After Niagara Falls and Grand Canyon, Wallenda should conquer Erie Canal
15 died in Albion in 1859 while watching a wire walker
Nik Wallenda should add the Erie Canal to a growing list of famed sites that he has crossed on a high wire.
A year ago he conquered Niagara Falls, walking across the raging river on a high wire. Tonight, Nik Wallenda will attempt to clear the Grand Canyon while suspended 1,500 feet above the Colorado River Gorge.
I wish him well. Nik is an inspirational person, full of daring and courage.
I want him to come to Albion to do the longest wire walk on water. He could add the Erie Canal to his list of famed attractions that he faced down.
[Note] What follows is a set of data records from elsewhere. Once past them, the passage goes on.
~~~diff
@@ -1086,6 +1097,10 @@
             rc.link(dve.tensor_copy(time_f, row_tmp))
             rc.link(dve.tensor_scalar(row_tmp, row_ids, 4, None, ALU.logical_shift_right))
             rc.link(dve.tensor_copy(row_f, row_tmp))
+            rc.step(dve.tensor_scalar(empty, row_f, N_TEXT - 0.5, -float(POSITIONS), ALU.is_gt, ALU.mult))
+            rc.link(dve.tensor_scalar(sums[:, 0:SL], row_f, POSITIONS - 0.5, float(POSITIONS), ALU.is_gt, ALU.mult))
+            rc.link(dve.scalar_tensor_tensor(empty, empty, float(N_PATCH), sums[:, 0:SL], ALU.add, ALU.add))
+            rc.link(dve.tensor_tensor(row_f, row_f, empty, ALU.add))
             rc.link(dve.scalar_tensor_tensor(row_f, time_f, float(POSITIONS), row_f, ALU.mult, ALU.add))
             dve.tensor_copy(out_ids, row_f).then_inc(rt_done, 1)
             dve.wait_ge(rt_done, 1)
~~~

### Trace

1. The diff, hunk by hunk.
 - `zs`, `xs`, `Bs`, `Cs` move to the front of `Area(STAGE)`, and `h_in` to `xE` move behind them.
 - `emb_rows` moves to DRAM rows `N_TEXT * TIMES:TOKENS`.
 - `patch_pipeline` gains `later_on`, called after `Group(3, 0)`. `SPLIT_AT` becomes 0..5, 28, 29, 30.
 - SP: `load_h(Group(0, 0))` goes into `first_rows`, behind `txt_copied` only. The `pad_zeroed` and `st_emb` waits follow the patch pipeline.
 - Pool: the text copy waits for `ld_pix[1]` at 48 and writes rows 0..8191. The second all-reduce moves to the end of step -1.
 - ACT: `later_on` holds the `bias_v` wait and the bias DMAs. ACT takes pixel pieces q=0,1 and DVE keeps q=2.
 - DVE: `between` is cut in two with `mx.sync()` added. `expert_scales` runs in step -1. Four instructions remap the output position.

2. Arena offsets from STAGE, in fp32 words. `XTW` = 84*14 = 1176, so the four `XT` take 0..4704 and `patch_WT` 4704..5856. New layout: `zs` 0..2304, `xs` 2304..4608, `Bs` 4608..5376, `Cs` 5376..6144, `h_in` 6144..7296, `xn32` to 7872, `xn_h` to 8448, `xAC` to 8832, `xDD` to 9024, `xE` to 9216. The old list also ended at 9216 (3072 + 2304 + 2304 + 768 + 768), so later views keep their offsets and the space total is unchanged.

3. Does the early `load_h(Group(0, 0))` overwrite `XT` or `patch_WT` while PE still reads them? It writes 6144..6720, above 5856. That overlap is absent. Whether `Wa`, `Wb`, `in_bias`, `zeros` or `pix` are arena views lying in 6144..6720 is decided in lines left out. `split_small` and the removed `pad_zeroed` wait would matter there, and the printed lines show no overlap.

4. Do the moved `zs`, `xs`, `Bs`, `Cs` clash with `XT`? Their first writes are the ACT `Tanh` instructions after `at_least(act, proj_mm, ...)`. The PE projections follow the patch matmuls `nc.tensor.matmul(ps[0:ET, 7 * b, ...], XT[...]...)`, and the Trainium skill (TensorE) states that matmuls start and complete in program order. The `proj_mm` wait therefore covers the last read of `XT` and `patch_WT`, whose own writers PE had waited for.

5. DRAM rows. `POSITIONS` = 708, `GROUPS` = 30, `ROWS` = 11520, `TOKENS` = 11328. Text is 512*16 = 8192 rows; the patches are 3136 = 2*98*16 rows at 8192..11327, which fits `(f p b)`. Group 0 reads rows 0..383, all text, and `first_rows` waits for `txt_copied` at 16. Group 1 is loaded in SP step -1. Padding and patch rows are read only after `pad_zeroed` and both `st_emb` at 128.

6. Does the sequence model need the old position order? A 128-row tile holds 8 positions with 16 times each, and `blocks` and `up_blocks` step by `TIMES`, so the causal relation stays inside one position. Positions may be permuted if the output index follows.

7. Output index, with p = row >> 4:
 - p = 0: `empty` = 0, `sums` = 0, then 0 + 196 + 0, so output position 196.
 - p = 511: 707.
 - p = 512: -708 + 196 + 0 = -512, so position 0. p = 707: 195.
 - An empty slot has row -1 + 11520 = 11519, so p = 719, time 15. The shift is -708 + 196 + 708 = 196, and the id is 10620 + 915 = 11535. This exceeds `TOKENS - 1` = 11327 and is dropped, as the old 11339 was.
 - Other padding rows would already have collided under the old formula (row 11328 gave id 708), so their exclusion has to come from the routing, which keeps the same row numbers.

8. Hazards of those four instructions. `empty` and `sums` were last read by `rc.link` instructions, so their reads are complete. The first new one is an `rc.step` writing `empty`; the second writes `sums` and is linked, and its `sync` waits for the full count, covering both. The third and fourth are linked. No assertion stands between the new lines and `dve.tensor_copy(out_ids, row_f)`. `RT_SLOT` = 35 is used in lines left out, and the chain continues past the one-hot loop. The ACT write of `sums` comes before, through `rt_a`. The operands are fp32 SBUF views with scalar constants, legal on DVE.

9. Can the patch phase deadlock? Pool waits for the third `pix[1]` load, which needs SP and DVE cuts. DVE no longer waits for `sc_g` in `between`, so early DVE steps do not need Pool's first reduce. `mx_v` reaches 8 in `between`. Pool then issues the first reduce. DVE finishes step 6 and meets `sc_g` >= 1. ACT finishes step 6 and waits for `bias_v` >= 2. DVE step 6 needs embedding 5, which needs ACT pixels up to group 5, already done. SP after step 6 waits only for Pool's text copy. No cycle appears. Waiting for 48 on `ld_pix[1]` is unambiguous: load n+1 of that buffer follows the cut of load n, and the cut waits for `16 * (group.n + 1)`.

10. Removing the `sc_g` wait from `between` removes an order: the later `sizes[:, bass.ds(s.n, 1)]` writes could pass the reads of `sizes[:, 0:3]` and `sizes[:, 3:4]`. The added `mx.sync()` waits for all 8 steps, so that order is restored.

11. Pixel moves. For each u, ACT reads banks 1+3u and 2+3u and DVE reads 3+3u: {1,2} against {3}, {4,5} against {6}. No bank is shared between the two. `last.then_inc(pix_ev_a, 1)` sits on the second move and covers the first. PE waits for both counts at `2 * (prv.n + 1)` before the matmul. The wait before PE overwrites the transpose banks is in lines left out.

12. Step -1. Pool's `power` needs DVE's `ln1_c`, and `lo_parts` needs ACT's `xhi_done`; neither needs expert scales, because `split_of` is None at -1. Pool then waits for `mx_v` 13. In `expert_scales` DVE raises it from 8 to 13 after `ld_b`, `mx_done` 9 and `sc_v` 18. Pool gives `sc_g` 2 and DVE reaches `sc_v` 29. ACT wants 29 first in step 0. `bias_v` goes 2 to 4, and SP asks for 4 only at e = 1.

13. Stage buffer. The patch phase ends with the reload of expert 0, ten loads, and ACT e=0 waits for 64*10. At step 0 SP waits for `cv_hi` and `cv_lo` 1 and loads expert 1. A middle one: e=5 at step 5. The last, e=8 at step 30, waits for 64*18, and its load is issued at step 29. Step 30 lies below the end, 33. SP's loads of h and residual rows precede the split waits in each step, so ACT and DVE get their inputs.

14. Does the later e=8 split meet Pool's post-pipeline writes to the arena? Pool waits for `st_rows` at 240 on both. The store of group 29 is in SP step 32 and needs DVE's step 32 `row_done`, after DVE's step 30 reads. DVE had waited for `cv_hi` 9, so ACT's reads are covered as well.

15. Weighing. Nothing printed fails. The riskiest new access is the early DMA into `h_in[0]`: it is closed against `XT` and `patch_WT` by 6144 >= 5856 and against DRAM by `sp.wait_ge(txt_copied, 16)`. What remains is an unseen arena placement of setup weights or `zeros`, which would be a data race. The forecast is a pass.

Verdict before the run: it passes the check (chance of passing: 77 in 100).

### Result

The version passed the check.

The calm canal is hardly the Niagara Falls or the Grand Canyon. The man-made waterway, which opened in 1825, isn’t a deep descent into the abyss. But the canal would lend itself to a long line of spectators. We could put stakes in the canal to hold the wire and Wallenda could walk a mile or more above the water, ending the walk at the Main Street lift bridge. I think he could start the walk by the Gaines Basin canal bridge and head east to the village. We could pack tens of thousands of people along the way.
This isn’t just a crowd-pleasing initiative.
A Wallenda walk would bring a positive to a community that is home to one of the worst canal tragedies ever. It involves a wire walk from Sept. 28, 1859.
There was a bit of a wire-walking frenzy back then. Jean Francois Gravelet, “The Great Blondin,” walked across the Falls on a tight rope on June 30, 1859. A bunch of copycats sprang up, including one in Albion three months later during the county fair. The wooden Main Street bridge was packed with 250 people and five horses to watch a wire walker cross the canal just west of the bridge.
The wire walker didn’t get far before the bridge gave out from the weight of all the people and the horses. At least 15 people died, many of them children and young adults.
This tragedy wasn’t noted in the community until 2002, when the Orleans County Historical Association put a marker just west of the canal. The marker didn’t have enough room for the names of the people who died that day.
I think there should be a bigger memorial, with the names of the victims from this horrific accident. This was Albion’s most tragic day ever.
I’d like Nik to come and help us dedicate a fitting memorial to these folks. I think a nice fountain between the two lift bridges could serve as a memorial and a much-needed beautification project along the canal. If the fountain was between the lift bridges, it would also be visible from Platt Street, providing additional aesthetic benefit to the village and local residents.
The names of the people who died could be listed on a big sandstone slab or perhaps on a memorial sandstone walkway that could go around the fountain.
I put word out to Nik’s team about this project last summer, and he was reportedly “intrigued.” I haven’t pestered him because I knew he was focused on the Grand Canyon.
I think now is the time for Albion community to try to entice him here, to help us pay our respects to people in a sad chapter of our history. Nik would be a part of Albion’s rebirth, helping a community that honors its heritage.
I’d like one of the local businesses or perhaps the Village Office to create a giant invitation for Nik. Let’s have hundreds, maybe thousands, of people sign it and we’ll get it to him. As a community we also need to commit ourselves to a fitting memorial for these people from Sept. 28, 1859.
Here are some of their names:
Perry G. Cole, aged 19, Barre.
Augusta Martin, aged 18, Carlton.
Mrs. Ann Viele, aged 36, Gaines.
Edwin Stillson, aged 16, Barre
Joseph Code, aged 18, Albion
Lydia Harris, aged 11, Albion
Thomas Handy, aged 66, Yates
Sarah Thomas, aged 10, Carlton
Harry Henry, aged 22
Ransom S. Murdock, aged 17, Carlton
Adelbert Wilcox, aged 17, West Kendall
Sophia Pratt, aged 18, Toledo, Ohio
Thomas Aulchin, aged 50, Paris, C.W.